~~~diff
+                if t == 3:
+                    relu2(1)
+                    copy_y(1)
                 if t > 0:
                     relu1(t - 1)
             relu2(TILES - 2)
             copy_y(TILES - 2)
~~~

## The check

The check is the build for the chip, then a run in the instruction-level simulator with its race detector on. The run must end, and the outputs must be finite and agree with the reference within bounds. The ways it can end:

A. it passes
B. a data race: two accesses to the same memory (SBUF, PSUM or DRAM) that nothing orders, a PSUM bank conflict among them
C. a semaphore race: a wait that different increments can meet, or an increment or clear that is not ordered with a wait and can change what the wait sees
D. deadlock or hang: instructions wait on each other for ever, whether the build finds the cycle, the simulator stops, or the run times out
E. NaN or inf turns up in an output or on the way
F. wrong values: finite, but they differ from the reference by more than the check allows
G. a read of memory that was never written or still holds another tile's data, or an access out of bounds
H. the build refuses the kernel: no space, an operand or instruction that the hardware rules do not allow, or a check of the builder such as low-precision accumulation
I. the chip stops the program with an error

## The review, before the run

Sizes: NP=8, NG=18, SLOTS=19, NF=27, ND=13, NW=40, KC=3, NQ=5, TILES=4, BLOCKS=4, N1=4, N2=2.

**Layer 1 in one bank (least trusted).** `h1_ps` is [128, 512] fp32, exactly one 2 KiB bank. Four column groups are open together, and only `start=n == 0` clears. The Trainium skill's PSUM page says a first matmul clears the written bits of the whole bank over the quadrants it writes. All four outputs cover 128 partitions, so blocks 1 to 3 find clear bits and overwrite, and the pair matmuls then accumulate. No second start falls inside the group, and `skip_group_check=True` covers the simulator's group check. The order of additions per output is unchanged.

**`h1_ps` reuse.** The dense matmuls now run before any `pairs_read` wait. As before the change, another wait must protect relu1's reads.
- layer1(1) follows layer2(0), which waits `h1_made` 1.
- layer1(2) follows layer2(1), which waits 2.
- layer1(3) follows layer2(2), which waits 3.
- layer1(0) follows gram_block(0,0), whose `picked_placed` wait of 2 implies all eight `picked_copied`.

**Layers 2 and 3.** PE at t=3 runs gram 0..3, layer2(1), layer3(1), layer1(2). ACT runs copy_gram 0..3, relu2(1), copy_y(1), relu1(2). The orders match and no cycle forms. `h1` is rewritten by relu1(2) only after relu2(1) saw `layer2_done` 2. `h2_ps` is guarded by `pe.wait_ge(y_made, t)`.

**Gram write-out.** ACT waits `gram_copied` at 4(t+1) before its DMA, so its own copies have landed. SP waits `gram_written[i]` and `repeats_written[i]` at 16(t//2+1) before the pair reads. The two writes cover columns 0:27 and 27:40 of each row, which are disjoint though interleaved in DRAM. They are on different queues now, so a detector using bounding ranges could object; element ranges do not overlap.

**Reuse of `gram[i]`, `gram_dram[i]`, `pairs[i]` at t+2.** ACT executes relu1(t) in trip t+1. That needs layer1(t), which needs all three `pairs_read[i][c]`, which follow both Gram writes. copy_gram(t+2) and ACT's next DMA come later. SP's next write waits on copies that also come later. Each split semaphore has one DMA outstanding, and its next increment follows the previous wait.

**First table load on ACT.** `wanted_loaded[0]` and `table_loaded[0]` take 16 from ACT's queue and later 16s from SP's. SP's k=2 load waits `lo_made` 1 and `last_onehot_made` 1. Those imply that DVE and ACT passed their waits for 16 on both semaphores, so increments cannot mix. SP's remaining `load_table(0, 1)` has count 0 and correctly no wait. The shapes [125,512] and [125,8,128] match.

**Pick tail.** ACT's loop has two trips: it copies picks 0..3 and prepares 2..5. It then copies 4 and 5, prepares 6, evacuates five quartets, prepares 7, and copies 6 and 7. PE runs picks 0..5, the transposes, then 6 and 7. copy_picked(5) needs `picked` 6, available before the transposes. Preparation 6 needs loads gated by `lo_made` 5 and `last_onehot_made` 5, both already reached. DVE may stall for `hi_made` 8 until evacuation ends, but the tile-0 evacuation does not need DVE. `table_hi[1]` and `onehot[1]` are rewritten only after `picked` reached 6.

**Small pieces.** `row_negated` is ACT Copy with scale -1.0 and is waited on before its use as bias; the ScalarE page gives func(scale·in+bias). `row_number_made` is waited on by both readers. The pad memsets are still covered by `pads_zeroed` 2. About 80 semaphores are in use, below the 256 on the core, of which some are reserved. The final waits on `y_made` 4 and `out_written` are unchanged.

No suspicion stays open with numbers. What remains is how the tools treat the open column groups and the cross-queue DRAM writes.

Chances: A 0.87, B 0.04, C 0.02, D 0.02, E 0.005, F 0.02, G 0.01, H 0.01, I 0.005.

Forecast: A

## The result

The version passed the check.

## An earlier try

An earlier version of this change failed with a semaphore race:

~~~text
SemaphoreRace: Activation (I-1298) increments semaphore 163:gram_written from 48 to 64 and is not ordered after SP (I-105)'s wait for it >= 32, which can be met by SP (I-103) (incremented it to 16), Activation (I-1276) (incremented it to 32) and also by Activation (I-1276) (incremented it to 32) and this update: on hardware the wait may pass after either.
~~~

■ ■ ■ ■

ABOUT THIS TASK:
Taking the entries above, write out exactly each line from the one holding "B. a data race: two" to the one holding "F. wrong values: finite, but", both included, and stop there.

SOLUTION TO THE EXERCISE:
B. a data race: two accesses to the same memory (SBUF, PSUM or DRAM) that nothing orders, a PSUM bank conflict among them
C. a semaphore race: a wait that different increments can meet, or an increment or clear that is not ordered with a wait and can change what the wait sees
D. deadlock or hang: instructions wait on each other for ever, whether the build finds the cycle, the simulator stops, or the run times out
E. NaN or inf turns up in an output or on the way
F. wrong values: finite, but they differ from the reference by more than the check allows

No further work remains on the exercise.